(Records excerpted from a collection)
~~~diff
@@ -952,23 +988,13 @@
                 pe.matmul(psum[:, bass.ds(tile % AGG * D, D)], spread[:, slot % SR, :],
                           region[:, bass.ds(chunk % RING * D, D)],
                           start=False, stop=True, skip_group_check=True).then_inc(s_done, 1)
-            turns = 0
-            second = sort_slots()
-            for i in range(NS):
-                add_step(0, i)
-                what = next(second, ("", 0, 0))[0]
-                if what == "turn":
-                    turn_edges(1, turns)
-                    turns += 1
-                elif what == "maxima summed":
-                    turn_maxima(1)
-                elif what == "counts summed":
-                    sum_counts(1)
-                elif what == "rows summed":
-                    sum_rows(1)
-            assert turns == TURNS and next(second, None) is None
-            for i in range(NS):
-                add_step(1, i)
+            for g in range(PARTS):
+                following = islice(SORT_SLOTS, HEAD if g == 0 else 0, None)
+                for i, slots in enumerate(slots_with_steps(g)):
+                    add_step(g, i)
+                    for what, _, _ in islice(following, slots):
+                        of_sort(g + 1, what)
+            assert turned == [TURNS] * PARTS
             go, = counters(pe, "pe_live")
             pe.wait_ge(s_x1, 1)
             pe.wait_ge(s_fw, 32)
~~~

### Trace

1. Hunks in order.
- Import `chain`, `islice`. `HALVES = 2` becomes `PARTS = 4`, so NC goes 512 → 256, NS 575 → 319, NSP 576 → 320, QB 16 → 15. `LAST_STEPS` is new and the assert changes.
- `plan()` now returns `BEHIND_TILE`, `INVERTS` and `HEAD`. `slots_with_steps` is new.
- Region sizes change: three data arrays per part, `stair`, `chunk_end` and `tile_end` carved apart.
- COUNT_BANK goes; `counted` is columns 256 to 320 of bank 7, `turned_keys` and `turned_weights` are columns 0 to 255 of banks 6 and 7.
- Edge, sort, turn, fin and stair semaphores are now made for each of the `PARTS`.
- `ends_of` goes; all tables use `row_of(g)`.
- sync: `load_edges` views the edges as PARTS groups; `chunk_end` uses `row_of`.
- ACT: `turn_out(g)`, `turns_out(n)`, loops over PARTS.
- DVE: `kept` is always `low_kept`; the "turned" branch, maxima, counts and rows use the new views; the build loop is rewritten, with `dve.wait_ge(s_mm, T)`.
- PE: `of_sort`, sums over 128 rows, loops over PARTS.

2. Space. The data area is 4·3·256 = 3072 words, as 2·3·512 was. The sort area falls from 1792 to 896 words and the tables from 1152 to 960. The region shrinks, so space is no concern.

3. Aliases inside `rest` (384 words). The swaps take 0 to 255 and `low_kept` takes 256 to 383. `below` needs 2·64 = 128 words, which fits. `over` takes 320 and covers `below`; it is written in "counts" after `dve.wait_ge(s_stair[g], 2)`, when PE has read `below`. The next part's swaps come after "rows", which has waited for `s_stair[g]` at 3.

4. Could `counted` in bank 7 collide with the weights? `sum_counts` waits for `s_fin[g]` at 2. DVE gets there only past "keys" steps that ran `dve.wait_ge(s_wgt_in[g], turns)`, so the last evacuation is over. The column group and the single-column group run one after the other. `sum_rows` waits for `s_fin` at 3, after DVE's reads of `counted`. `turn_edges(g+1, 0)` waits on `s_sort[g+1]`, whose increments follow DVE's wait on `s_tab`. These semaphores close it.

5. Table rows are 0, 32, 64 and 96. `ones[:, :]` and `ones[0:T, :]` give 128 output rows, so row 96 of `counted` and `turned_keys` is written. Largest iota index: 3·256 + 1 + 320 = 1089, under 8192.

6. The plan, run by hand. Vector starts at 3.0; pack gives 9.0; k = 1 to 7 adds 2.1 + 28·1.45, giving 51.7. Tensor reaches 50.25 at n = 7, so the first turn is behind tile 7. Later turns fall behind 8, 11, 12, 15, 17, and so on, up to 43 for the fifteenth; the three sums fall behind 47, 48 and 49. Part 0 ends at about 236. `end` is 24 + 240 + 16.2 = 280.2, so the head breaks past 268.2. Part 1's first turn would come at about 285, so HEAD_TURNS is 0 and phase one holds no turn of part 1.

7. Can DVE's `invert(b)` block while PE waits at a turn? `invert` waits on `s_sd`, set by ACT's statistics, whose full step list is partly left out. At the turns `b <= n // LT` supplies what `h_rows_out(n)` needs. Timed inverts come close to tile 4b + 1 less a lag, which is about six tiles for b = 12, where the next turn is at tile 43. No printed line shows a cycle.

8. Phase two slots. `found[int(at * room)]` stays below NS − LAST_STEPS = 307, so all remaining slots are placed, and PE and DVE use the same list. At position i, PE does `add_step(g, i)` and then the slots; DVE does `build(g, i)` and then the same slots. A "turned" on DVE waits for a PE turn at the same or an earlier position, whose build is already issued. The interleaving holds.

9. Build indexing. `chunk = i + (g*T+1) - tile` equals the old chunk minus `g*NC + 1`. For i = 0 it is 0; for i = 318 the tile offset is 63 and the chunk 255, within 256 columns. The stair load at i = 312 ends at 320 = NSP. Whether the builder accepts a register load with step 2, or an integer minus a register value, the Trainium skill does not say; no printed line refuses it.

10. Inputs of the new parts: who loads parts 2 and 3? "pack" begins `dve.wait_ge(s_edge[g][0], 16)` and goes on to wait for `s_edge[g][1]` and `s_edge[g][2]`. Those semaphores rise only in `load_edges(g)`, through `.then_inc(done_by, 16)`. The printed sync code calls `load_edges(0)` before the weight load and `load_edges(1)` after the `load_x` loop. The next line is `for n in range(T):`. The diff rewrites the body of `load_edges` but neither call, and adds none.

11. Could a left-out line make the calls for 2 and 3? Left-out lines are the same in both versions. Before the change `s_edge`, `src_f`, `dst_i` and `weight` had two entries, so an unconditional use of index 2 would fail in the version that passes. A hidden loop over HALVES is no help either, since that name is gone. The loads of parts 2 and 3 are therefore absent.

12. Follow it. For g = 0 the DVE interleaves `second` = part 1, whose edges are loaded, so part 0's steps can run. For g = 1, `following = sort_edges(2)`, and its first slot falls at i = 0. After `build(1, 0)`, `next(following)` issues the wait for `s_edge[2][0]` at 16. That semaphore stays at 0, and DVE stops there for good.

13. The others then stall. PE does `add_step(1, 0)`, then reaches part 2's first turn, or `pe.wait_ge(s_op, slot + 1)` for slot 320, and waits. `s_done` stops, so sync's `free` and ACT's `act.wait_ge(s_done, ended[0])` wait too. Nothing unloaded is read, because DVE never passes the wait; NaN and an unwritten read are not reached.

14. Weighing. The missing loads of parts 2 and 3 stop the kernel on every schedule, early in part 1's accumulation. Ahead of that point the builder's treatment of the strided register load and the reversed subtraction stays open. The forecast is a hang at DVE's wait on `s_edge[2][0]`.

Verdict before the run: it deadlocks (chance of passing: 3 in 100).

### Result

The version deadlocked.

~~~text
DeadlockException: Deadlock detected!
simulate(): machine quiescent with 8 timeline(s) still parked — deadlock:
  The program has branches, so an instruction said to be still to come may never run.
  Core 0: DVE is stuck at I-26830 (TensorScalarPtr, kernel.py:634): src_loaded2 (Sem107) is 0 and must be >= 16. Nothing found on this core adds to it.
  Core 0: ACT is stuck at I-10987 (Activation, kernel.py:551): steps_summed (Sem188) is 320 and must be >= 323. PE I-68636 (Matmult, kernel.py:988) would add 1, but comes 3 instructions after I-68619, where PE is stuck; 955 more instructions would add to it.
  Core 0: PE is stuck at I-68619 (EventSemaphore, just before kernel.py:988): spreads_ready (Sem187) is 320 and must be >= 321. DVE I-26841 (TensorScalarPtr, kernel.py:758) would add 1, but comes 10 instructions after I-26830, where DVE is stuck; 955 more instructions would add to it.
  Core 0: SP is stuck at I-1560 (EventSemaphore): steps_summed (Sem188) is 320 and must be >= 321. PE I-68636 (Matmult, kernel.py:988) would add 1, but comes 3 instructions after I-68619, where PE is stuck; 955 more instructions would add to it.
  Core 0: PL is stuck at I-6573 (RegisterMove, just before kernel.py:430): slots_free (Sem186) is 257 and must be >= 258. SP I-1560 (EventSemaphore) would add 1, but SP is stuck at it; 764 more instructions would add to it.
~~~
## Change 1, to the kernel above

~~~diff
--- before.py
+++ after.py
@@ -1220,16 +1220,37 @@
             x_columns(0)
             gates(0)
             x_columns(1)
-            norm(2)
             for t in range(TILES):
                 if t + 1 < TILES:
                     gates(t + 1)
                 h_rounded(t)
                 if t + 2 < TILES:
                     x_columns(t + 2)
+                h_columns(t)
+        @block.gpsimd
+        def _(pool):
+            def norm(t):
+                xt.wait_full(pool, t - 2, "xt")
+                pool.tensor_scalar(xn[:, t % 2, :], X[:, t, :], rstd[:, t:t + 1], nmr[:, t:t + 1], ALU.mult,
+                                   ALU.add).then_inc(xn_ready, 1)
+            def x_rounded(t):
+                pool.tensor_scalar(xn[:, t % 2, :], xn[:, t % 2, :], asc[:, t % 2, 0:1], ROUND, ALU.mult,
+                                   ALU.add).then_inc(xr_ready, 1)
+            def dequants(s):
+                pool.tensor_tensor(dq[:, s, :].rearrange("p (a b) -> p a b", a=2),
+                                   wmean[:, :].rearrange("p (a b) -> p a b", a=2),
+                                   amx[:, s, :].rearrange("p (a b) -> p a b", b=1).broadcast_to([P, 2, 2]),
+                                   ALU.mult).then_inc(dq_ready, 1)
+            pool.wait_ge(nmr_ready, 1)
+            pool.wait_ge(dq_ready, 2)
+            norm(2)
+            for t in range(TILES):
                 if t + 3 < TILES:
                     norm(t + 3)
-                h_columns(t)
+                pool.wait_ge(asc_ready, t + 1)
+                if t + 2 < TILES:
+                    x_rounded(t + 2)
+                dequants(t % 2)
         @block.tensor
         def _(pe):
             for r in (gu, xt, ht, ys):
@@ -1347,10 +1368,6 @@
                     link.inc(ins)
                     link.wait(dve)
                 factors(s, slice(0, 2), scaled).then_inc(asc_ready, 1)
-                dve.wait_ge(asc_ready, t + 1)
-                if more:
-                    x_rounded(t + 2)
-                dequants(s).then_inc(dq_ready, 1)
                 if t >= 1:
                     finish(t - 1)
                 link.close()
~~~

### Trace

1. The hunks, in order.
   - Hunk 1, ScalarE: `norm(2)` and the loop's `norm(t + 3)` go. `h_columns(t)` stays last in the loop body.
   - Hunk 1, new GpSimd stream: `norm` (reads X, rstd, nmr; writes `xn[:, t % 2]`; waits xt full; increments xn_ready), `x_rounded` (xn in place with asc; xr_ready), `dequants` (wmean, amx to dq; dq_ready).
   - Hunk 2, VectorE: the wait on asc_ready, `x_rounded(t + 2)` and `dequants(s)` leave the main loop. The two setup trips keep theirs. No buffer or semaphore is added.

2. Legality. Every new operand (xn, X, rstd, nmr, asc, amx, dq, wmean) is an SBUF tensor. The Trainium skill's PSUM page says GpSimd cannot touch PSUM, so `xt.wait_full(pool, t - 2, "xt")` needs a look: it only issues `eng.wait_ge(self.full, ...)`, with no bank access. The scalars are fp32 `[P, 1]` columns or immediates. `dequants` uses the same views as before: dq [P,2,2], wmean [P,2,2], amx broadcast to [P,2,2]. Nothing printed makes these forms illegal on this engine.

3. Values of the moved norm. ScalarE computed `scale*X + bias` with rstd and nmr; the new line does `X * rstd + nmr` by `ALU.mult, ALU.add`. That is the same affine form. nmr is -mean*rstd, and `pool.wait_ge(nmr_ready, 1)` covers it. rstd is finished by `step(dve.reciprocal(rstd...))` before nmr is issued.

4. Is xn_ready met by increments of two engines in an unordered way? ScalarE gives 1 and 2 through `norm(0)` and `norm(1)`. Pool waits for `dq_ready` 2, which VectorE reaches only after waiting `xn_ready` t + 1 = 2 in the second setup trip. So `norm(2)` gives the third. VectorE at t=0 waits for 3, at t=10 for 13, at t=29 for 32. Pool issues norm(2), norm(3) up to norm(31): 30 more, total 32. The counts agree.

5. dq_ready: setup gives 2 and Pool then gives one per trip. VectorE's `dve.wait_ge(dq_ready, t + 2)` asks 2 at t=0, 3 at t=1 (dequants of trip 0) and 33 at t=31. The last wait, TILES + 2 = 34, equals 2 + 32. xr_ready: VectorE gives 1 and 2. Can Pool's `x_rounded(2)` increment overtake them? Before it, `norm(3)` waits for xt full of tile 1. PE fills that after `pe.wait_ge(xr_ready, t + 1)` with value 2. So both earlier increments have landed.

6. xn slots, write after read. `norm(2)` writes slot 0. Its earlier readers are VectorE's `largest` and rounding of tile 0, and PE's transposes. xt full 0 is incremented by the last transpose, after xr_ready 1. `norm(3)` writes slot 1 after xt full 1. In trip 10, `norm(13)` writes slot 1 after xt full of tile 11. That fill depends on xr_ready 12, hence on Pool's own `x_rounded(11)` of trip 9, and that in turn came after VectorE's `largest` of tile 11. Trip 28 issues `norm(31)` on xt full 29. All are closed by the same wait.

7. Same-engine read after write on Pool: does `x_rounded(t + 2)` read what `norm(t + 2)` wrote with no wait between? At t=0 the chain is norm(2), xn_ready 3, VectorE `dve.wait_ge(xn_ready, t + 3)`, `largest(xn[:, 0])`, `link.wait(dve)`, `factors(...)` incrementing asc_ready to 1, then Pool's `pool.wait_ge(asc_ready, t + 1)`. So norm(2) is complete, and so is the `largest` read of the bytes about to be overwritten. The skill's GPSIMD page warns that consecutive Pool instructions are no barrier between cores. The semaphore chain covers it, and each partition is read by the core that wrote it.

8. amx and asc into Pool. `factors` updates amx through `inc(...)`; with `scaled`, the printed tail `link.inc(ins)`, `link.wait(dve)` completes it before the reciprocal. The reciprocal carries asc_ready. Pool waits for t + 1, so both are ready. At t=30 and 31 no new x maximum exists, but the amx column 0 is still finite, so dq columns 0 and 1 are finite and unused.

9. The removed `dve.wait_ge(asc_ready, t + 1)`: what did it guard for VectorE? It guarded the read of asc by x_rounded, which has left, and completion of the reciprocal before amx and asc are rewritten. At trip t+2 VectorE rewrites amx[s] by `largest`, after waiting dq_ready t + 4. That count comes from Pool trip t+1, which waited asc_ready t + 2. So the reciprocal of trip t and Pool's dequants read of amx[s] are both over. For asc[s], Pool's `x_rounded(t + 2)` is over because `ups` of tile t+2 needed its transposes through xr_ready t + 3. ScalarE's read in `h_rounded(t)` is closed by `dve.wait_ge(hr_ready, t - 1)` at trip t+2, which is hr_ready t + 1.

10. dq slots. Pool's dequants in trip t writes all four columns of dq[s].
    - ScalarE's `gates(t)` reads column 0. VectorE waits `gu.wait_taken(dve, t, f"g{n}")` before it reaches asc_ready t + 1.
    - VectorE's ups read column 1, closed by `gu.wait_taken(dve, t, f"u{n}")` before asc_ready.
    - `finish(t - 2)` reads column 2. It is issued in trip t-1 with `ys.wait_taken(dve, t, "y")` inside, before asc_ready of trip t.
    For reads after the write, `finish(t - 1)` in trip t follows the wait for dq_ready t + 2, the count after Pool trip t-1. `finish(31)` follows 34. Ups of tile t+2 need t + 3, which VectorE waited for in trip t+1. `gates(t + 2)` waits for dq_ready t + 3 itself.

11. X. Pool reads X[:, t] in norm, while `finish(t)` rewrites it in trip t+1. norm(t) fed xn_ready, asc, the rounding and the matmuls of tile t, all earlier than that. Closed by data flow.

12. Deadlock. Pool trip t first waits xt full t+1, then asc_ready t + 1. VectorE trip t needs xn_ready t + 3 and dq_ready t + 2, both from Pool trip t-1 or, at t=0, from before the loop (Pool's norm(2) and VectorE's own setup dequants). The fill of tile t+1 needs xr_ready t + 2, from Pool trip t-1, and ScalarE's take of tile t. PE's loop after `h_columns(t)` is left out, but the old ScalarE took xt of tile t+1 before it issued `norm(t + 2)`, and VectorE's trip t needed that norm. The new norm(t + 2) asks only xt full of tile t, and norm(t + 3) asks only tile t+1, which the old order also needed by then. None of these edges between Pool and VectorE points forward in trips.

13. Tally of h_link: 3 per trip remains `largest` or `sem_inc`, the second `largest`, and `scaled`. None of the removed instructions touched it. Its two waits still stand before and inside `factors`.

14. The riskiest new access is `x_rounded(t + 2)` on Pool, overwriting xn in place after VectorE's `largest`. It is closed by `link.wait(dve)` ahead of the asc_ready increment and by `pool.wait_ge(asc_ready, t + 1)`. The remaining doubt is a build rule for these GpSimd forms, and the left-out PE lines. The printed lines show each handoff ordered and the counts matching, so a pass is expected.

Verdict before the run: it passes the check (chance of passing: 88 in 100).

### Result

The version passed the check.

● What is being asked:
Word for word, restate the lines of the data above that fall between the line holding "The program has" and the line holding "Core 0: PL is", inclusive, and no other lines.

● Solution to this task:
  The program has branches, so an instruction said to be still to come may never run.
  Core 0: DVE is stuck at I-26830 (TensorScalarPtr, kernel.py:634): src_loaded2 (Sem107) is 0 and must be >= 16. Nothing found on this core adds to it.
  Core 0: ACT is stuck at I-10987 (Activation, kernel.py:551): steps_summed (Sem188) is 320 and must be >= 323. PE I-68636 (Matmult, kernel.py:988) would add 1, but comes 3 instructions after I-68619, where PE is stuck; 955 more instructions would add to it.
  Core 0: PE is stuck at I-68619 (EventSemaphore, just before kernel.py:988): spreads_ready (Sem187) is 320 and must be >= 321. DVE I-26841 (TensorScalarPtr, kernel.py:758) would add 1, but comes 10 instructions after I-26830, where DVE is stuck; 955 more instructions would add to it.
  Core 0: SP is stuck at I-1560 (EventSemaphore): steps_summed (Sem188) is 320 and must be >= 321. PE I-68636 (Matmult, kernel.py:988) would add 1, but comes 3 instructions after I-68619, where PE is stuck; 955 more instructions would add to it.
  Core 0: PL is stuck at I-6573 (RegisterMove, just before kernel.py:430): slots_free (Sem186) is 257 and must be >= 258. SP I-1560 (EventSemaphore) would add 1, but SP is stuck at it; 764 more instructions would add to it.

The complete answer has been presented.